ABOUT THIS EXERCISE: Where the string "begin" appears in a line of the material below, copy that line.

--- START ---

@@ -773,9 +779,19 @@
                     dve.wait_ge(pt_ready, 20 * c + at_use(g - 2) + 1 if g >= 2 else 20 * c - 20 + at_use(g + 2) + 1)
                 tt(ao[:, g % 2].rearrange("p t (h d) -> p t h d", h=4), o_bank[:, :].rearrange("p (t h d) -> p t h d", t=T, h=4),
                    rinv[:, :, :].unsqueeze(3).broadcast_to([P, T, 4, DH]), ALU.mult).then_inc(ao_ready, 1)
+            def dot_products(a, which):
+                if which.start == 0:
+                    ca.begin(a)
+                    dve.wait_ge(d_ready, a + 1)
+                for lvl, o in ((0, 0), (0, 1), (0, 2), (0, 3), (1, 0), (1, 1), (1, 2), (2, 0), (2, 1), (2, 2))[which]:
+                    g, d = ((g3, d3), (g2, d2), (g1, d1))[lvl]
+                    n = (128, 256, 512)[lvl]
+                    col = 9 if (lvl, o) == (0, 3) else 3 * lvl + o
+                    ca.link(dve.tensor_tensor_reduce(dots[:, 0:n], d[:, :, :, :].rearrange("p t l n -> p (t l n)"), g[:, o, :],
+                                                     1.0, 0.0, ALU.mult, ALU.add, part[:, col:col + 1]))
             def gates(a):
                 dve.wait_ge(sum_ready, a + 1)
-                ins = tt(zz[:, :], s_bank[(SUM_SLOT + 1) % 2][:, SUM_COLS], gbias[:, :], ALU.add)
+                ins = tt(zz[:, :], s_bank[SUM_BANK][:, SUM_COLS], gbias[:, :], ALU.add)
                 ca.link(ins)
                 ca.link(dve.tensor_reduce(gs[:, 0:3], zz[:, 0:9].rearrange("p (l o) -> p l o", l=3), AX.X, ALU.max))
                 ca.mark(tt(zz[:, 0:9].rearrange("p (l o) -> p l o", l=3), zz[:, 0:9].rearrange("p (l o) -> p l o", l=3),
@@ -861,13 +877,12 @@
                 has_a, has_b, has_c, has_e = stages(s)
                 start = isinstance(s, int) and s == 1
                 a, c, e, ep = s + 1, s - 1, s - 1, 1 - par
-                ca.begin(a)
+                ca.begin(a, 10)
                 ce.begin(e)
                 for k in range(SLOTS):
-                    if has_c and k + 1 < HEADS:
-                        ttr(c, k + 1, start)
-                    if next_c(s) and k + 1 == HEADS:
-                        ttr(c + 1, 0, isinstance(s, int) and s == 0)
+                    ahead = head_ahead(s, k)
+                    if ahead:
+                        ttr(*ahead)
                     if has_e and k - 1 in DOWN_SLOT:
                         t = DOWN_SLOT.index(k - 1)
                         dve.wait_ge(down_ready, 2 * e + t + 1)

--- END ---

RESPONSE BELOW:
+                    ca.begin(a)
-                ca.begin(a)
+                ca.begin(a, 10)
                 ce.begin(e)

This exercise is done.